The architect of some of the worst far-right economic plans in modern times has a message for voters: Ted Cruz's tax plan "is better than Reagan's."
A \"Help Wanted\" sign is posted in the window of an automotive service shop on March 8, 2013 in El Cerrito, California.
A \"Help Wanted\" sign is posted in the window of an automotive service shop on March 8, 2013 in El Cerrito, California.
Early on in Jeb Bush's ill-fated presidential campaign, the former Florida governor came up with an idea that would serve as the centerpiece of his entire candidacy: 4% GDP growth in his first term. The problem -- well, one of the many problems -- was that this wasn't so much an idea as an outlandish goal that no modern president has achieved, even during economic booms.
 
Team Jeb admitted at the time that the 4% figure wasn't based on any kind of meaningful policy analysis. Bush just liked the sound of it, so his aides built much of his campaign around the made-up figure.
 
Worse, it started a bidding war of sorts. Chris Christie, basing his projections on nothing but wishful thinking, said his plan would also create 4% growth. Scott Walker vowed to deliver 4.5% growth.
 
As it turns out, they're not the only candidates who can pull meaningless numbers out of thin air. Ted Cruz told CNBC on Friday morning that his agenda will lead to "a minimum of 5% GDP growth."
 
That, however, wasn't the funny part. Rather, Salon's Simon Maloy highlighted the angle that stood out for me.

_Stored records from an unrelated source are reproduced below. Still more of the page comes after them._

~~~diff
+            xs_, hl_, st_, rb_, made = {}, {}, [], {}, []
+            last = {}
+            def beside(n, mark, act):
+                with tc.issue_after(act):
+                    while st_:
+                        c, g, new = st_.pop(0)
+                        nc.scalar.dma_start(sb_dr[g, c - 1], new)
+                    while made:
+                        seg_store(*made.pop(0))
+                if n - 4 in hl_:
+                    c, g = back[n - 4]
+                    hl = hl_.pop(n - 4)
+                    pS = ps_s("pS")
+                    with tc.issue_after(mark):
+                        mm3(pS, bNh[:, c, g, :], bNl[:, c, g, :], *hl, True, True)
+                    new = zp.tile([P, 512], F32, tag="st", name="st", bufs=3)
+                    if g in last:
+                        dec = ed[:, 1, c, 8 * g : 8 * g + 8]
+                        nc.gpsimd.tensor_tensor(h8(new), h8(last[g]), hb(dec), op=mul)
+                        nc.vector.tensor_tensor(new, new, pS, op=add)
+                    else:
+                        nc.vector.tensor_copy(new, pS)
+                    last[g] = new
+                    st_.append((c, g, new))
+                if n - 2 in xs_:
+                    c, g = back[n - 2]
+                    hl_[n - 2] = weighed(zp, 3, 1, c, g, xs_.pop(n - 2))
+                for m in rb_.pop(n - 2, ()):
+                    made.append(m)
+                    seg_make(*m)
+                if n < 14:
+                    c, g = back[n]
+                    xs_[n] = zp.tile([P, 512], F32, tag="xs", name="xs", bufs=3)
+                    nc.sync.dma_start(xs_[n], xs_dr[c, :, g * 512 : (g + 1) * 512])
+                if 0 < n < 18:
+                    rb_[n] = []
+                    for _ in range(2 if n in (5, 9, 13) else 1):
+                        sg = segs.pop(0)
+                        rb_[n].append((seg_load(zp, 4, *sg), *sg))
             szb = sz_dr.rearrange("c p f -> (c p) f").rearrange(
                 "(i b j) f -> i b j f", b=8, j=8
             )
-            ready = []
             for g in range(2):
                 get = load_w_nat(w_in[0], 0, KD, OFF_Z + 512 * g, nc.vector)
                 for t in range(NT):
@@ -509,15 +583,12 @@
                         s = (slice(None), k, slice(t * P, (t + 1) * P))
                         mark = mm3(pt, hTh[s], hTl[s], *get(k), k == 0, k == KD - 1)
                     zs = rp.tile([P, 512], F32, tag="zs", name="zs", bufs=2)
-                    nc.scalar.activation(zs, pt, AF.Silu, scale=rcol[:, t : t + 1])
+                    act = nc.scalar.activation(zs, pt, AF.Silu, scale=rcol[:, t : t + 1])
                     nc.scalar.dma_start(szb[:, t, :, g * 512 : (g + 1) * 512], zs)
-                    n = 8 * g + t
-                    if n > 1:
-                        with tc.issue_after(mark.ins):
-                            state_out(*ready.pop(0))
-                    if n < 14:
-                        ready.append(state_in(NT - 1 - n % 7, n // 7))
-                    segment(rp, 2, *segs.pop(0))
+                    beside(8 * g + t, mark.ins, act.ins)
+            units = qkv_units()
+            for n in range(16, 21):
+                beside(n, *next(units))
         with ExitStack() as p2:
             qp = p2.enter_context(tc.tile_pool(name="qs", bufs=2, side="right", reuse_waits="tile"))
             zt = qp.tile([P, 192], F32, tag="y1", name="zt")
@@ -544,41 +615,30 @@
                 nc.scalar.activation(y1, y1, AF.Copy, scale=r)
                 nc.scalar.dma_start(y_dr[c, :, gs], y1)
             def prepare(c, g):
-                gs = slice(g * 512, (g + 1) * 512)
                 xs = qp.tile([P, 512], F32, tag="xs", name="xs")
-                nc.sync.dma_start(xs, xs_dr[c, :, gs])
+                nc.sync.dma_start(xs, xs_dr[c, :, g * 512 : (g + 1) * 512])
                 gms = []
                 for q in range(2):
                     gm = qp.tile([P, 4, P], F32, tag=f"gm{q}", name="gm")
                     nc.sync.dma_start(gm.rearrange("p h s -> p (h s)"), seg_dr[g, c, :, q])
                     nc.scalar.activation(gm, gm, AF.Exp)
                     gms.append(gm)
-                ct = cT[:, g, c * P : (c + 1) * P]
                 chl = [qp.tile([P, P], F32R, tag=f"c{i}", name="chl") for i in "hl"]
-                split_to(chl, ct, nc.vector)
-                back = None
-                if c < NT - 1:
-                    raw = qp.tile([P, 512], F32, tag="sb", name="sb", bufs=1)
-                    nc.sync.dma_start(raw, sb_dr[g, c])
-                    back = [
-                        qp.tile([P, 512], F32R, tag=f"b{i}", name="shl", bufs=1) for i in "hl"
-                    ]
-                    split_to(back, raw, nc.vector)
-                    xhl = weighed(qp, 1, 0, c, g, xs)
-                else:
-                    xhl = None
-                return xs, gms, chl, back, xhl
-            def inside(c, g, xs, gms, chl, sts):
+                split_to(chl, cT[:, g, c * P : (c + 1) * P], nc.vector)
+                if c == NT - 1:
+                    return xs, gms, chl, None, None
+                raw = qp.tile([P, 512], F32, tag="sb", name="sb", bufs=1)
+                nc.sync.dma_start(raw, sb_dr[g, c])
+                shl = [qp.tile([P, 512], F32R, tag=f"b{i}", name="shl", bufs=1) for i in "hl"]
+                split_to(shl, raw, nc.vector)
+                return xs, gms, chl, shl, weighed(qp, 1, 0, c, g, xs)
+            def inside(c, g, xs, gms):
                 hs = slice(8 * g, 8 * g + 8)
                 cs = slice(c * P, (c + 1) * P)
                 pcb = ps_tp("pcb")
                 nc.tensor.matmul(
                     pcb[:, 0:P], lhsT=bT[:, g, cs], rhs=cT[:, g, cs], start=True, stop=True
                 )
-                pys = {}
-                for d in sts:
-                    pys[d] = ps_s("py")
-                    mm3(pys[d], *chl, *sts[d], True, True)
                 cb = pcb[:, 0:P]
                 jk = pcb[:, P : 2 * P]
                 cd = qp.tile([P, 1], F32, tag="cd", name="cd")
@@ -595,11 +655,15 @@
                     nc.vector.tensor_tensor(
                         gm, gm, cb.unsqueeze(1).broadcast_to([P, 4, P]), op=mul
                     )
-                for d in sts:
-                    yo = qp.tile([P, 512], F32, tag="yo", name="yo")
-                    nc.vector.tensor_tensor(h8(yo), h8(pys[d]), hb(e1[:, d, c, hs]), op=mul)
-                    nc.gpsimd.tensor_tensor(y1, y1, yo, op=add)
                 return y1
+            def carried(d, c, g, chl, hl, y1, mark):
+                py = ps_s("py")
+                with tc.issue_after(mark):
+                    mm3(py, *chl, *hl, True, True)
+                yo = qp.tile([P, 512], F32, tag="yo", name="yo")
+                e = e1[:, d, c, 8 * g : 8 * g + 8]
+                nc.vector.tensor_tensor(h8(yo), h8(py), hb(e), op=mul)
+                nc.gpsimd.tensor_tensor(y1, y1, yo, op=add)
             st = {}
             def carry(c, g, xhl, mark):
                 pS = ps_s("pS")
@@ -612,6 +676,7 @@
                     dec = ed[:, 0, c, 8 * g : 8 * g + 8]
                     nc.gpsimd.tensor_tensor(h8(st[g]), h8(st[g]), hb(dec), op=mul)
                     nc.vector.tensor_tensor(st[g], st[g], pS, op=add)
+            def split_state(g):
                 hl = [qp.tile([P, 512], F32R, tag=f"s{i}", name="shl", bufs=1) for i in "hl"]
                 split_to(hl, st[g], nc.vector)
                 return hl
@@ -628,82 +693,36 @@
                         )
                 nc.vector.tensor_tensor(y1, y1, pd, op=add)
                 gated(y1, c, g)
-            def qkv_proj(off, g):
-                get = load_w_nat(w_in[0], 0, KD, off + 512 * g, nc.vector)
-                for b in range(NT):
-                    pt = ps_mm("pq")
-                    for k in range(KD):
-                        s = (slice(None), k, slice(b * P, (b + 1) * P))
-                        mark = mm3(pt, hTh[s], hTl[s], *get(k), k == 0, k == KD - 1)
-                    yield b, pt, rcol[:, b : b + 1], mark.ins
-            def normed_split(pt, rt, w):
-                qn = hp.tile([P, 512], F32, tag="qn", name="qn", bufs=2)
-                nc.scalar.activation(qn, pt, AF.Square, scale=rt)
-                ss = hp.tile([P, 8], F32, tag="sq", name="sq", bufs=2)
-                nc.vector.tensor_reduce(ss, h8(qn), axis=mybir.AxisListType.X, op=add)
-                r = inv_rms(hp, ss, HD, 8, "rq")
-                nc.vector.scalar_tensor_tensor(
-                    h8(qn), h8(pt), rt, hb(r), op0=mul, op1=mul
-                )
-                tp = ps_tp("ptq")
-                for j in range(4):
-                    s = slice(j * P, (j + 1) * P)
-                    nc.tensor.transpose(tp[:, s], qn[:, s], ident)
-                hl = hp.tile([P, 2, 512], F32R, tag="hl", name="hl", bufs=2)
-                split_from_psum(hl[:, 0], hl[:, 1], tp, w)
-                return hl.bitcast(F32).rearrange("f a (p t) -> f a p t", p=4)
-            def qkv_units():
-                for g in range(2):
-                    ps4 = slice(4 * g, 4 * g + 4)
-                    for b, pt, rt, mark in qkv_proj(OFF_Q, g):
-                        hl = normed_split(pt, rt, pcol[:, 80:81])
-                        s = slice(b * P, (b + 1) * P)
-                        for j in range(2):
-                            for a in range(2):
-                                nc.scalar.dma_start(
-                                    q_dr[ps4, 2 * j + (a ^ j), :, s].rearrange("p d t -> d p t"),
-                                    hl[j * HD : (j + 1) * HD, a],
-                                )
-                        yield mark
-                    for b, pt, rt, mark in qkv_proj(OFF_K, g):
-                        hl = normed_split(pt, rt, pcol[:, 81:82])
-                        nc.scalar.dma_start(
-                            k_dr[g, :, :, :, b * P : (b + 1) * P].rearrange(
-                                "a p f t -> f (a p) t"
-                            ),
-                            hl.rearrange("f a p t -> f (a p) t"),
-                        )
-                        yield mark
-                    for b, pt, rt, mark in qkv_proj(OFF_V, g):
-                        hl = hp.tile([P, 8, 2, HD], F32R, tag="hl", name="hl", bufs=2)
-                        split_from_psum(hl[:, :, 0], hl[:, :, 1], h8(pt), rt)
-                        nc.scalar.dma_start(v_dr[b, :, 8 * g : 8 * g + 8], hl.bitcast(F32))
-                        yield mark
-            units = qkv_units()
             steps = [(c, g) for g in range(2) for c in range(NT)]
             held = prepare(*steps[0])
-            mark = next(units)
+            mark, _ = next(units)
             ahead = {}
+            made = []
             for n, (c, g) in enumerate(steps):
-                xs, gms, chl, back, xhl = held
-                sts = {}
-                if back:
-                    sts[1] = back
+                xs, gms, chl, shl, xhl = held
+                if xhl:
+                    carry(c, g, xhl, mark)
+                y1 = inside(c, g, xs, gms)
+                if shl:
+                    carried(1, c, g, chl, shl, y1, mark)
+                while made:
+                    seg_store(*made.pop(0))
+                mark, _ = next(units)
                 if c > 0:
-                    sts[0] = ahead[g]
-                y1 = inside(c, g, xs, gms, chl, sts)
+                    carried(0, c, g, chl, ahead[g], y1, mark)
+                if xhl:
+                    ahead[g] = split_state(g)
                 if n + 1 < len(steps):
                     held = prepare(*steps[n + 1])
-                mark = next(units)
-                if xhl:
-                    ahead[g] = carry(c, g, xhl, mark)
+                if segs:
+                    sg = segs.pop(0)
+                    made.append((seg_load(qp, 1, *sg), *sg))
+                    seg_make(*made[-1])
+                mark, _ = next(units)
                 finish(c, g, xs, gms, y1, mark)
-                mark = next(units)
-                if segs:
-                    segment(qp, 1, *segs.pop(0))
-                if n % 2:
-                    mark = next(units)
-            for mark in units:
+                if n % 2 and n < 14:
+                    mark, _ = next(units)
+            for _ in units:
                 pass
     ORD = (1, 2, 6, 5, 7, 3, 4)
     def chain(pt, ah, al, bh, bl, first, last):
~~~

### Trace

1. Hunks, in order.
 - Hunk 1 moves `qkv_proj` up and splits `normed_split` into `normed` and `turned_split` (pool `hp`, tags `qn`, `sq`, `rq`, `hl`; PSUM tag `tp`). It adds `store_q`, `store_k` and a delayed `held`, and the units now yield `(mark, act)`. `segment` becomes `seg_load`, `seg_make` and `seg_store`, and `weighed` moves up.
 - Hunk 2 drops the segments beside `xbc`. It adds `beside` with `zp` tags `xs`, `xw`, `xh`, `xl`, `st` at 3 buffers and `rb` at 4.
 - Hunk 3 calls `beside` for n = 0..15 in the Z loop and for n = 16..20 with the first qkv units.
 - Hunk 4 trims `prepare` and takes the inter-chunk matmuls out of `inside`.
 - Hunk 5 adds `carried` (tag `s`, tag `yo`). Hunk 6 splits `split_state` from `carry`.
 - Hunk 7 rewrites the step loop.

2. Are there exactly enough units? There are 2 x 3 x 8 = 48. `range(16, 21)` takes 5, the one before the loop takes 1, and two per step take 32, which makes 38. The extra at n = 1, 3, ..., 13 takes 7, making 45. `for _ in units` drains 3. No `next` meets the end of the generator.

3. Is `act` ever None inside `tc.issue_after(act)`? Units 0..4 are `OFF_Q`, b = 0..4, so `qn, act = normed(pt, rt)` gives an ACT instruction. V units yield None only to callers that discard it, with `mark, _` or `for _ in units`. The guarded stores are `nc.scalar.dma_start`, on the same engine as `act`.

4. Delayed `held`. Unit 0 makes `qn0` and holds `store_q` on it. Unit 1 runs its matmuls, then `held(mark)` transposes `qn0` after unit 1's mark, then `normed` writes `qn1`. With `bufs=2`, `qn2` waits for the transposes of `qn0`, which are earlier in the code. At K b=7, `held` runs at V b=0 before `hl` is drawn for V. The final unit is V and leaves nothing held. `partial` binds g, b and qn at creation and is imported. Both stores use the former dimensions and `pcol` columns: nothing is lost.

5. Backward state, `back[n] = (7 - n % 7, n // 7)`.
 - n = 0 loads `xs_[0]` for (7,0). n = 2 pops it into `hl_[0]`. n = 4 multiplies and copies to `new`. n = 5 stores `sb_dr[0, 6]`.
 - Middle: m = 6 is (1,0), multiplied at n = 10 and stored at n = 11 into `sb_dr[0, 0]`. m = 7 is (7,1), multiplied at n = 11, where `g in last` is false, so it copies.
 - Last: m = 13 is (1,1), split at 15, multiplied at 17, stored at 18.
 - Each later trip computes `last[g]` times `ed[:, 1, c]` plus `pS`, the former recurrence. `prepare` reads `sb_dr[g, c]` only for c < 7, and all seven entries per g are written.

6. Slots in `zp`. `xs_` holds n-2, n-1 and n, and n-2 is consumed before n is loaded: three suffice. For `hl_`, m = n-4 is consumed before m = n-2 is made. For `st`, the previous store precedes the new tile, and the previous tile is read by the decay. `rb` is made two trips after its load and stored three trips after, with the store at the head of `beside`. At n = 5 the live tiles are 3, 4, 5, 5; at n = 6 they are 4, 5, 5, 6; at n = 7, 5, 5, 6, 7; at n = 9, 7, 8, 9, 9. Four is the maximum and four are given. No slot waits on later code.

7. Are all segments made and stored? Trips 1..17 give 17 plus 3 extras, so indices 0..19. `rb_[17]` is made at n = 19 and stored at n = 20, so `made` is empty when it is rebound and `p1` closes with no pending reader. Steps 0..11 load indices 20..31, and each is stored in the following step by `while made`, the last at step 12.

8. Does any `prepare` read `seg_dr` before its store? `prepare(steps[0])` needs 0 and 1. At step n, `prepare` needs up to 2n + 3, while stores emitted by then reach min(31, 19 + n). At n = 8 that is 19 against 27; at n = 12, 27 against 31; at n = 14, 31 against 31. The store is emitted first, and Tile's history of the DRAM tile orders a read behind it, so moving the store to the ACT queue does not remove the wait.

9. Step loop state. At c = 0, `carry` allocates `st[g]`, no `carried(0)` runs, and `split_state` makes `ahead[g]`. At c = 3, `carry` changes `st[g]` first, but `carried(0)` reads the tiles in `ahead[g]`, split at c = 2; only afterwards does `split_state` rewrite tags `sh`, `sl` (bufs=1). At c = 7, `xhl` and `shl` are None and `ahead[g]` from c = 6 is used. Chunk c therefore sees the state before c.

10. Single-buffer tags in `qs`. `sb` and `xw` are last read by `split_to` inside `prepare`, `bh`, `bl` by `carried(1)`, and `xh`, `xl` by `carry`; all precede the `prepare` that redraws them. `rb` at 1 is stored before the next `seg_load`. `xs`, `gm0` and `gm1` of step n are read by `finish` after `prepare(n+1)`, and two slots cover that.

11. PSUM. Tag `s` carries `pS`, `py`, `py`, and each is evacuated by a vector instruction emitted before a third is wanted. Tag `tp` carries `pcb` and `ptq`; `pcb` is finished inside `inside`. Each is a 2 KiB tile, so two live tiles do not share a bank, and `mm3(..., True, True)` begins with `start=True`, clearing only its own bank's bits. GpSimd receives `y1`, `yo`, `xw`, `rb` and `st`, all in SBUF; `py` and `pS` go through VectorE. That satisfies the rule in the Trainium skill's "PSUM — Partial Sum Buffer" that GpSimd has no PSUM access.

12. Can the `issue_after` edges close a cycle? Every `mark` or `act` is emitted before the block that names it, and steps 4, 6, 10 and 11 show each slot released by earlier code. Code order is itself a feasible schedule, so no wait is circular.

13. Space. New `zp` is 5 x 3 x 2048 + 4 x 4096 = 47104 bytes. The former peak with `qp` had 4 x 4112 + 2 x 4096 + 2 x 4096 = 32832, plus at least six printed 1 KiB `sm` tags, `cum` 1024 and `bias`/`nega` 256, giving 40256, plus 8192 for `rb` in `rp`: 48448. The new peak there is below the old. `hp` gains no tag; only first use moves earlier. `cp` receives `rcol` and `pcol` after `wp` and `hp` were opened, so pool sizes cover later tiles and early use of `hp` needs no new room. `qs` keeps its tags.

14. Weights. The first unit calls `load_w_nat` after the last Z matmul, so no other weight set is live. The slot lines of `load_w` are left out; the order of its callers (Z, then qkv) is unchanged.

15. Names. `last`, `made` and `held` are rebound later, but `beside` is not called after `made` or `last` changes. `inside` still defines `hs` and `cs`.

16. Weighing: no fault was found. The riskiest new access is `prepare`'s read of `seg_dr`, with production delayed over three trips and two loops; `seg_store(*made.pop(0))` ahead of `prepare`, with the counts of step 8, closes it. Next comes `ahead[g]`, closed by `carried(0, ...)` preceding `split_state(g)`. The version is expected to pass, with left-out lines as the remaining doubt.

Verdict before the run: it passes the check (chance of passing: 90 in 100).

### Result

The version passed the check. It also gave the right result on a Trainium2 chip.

...Cruz has an influential ally in his corner: Art Laffer, the high priest of trickle-down economics, who helped craft Cruz's plan. "Cruz's tax plan is better than Reagan's," Laffer told CNN. "I think you'll get growth rates higher than Reagan's." A good rule of thumb is that whenever you see Art Laffer extolling the amazing economic impact of a tax-cut package, assume the opposite will happen.

Yes, when Art Laffer endorses an economic plan, the appropriate response is, "Uh oh."
 
Circling back to some of our previous coverage of Laffer's reputation, regular readers may recall that the Republican economist rose to GOP prominence in the 1980s by pushing the celebrated-but-wrong idea that tax cuts can pay for themselves.
 
More recently, he served as the architect of Kansas Gov. Sam Brownback's (R) failed right-wing economic experiment, which destroyed state finances and did little to improve the state's economy. Laffer vowed that Brownback's plan would generate "enormous prosperity," which is largely the opposite of what's actually happened.
 
When the the GOP governor's agenda failed to deliver on any of the guaranteed results, Laffer was pressed for an explanation. "Kansas is doing fine," he boasted.
 
 
About a year ago, Paul Krugman added some helpful context to Laffer's record.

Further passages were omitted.